*** Block opens ***

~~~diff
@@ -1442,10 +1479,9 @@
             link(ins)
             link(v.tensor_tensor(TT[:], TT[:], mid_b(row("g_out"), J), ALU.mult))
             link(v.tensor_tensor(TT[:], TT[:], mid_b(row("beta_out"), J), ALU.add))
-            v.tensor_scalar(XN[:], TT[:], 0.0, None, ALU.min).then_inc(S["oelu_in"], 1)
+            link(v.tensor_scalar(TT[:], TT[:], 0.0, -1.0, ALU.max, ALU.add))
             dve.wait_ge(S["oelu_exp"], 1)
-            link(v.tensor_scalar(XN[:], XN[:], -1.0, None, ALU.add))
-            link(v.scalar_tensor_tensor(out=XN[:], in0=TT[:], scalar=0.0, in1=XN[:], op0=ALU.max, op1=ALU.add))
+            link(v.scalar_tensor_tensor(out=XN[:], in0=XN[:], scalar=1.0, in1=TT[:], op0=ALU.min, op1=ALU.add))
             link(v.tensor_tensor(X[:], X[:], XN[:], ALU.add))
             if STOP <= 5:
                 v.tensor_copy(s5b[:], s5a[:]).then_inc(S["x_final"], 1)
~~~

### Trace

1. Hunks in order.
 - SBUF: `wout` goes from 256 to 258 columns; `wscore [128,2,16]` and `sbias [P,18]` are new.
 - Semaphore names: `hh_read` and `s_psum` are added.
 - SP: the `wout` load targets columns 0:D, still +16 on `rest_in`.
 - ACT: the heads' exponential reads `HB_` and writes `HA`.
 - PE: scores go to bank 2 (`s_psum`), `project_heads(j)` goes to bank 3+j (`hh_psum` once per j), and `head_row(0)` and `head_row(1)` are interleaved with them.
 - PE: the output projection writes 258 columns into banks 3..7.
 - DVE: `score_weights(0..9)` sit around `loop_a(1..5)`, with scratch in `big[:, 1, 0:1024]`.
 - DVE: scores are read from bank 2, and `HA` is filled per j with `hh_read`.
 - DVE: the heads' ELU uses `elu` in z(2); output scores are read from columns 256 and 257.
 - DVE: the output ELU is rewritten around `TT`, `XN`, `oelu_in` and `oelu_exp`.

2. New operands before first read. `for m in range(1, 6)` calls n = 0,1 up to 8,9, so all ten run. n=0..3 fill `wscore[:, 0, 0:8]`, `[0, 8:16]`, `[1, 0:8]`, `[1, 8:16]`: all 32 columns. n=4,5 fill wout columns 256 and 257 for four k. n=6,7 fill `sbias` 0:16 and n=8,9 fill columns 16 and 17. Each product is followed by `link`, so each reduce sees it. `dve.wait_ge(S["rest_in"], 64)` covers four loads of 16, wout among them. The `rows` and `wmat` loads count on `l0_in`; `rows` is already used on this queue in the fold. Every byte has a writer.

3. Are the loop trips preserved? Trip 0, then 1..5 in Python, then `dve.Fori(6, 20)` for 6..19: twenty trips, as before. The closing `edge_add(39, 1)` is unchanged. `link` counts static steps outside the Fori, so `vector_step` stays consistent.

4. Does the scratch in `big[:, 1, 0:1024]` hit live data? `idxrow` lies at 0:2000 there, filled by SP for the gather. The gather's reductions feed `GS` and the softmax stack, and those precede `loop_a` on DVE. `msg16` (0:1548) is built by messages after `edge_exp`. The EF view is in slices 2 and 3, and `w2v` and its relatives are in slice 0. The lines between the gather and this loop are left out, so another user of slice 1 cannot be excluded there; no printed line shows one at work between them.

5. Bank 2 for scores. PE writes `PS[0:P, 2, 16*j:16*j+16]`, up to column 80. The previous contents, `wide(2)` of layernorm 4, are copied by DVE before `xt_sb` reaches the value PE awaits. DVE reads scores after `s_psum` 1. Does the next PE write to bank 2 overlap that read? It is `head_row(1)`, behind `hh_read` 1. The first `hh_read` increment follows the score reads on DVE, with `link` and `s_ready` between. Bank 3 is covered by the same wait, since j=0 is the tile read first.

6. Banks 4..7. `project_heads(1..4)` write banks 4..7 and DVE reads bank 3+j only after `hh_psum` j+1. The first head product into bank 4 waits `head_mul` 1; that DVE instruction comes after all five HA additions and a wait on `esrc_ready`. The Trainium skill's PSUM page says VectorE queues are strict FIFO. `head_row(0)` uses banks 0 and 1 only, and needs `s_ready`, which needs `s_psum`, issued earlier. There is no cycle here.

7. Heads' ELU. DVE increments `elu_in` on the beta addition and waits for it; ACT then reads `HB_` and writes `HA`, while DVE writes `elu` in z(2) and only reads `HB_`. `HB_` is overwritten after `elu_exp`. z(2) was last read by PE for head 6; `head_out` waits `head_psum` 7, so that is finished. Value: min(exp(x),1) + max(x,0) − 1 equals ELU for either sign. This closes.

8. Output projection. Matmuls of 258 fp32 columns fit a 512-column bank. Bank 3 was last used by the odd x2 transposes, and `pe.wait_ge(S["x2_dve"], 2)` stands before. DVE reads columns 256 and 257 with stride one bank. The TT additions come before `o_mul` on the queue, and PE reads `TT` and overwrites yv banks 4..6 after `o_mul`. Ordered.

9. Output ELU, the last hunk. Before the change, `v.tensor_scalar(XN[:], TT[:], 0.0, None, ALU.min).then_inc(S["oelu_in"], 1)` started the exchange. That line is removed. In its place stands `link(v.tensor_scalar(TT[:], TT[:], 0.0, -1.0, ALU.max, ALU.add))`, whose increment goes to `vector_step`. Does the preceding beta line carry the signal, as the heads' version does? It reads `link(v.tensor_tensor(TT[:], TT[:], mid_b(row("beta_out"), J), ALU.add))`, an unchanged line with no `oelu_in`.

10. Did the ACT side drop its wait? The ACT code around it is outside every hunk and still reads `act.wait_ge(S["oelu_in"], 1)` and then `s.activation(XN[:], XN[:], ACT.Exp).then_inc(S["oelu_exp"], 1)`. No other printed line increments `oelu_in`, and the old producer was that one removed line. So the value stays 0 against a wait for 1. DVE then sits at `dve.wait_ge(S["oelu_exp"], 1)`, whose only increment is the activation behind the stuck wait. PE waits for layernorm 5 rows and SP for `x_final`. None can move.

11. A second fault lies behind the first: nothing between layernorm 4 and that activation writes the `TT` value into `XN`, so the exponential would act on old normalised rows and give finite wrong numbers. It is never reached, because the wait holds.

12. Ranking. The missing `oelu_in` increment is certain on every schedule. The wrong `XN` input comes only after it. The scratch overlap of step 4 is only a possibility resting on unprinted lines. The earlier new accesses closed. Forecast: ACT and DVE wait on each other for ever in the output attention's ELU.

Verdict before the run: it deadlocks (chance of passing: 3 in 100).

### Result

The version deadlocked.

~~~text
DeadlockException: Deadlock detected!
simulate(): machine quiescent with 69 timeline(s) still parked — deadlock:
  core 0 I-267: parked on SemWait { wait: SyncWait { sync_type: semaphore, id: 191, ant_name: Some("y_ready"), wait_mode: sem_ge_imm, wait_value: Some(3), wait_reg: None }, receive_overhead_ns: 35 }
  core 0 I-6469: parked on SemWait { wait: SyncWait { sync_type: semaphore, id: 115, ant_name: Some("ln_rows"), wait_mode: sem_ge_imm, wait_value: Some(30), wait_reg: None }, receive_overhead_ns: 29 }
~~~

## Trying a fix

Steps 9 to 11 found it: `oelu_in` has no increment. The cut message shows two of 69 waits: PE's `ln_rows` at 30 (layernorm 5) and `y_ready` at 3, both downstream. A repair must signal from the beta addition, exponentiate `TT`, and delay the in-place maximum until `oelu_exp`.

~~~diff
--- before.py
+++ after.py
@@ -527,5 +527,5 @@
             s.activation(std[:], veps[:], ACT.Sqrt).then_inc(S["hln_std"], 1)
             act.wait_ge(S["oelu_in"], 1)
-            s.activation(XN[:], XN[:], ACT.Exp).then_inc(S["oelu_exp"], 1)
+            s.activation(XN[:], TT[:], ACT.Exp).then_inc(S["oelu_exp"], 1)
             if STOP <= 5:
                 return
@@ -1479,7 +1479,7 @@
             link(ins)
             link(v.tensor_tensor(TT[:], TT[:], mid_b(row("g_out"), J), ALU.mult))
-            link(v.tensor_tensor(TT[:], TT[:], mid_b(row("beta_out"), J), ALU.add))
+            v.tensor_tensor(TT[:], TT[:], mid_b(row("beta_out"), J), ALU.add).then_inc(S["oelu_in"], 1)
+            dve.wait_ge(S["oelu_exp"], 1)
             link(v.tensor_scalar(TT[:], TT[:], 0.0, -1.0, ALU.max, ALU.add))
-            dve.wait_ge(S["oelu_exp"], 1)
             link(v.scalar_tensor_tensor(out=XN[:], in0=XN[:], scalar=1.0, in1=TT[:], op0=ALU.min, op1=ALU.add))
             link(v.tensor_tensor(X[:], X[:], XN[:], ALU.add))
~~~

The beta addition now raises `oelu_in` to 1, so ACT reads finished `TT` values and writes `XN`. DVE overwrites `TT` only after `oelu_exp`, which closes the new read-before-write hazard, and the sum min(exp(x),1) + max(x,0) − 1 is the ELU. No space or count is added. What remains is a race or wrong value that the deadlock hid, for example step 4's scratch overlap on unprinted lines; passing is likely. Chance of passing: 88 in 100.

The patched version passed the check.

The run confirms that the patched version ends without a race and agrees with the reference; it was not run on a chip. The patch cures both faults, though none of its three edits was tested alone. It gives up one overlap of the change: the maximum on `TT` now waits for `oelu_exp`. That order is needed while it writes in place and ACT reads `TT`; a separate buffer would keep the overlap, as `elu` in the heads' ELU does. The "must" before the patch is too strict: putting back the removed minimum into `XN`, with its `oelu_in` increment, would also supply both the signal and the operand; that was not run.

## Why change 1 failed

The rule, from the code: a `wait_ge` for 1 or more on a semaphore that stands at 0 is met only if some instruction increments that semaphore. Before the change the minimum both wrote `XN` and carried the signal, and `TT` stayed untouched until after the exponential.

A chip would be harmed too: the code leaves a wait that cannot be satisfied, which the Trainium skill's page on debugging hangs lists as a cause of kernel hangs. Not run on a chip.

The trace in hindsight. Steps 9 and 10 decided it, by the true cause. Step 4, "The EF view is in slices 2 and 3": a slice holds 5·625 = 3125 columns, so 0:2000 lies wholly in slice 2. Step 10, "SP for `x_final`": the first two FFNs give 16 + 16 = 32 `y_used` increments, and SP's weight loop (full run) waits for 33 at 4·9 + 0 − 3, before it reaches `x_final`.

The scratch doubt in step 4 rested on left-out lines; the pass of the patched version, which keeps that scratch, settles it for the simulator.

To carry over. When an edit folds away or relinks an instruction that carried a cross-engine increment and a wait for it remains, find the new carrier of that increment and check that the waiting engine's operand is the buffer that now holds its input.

*** Block closes ***

▶ AIM OF THE TASK
Of the lines above, retype only those from the line containing "simulate(): machine quiescent" through the line containing "core 0 I-6469: parked", including both, exactly.

▶ SOLUTION
simulate(): machine quiescent with 69 timeline(s) still parked — deadlock:
  core 0 I-267: parked on SemWait { wait: SyncWait { sync_type: semaphore, id: 191, ant_name: Some("y_ready"), wait_mode: sem_ge_imm, wait_value: Some(3), wait_reg: None }, receive_overhead_ns: 35 }
  core 0 I-6469: parked on SemWait { wait: SyncWait { sync_type: semaphore, id: 115, ant_name: Some("ln_rows"), wait_mode: sem_ge_imm, wait_value: Some(30), wait_reg: None }, receive_overhead_ns: 29 }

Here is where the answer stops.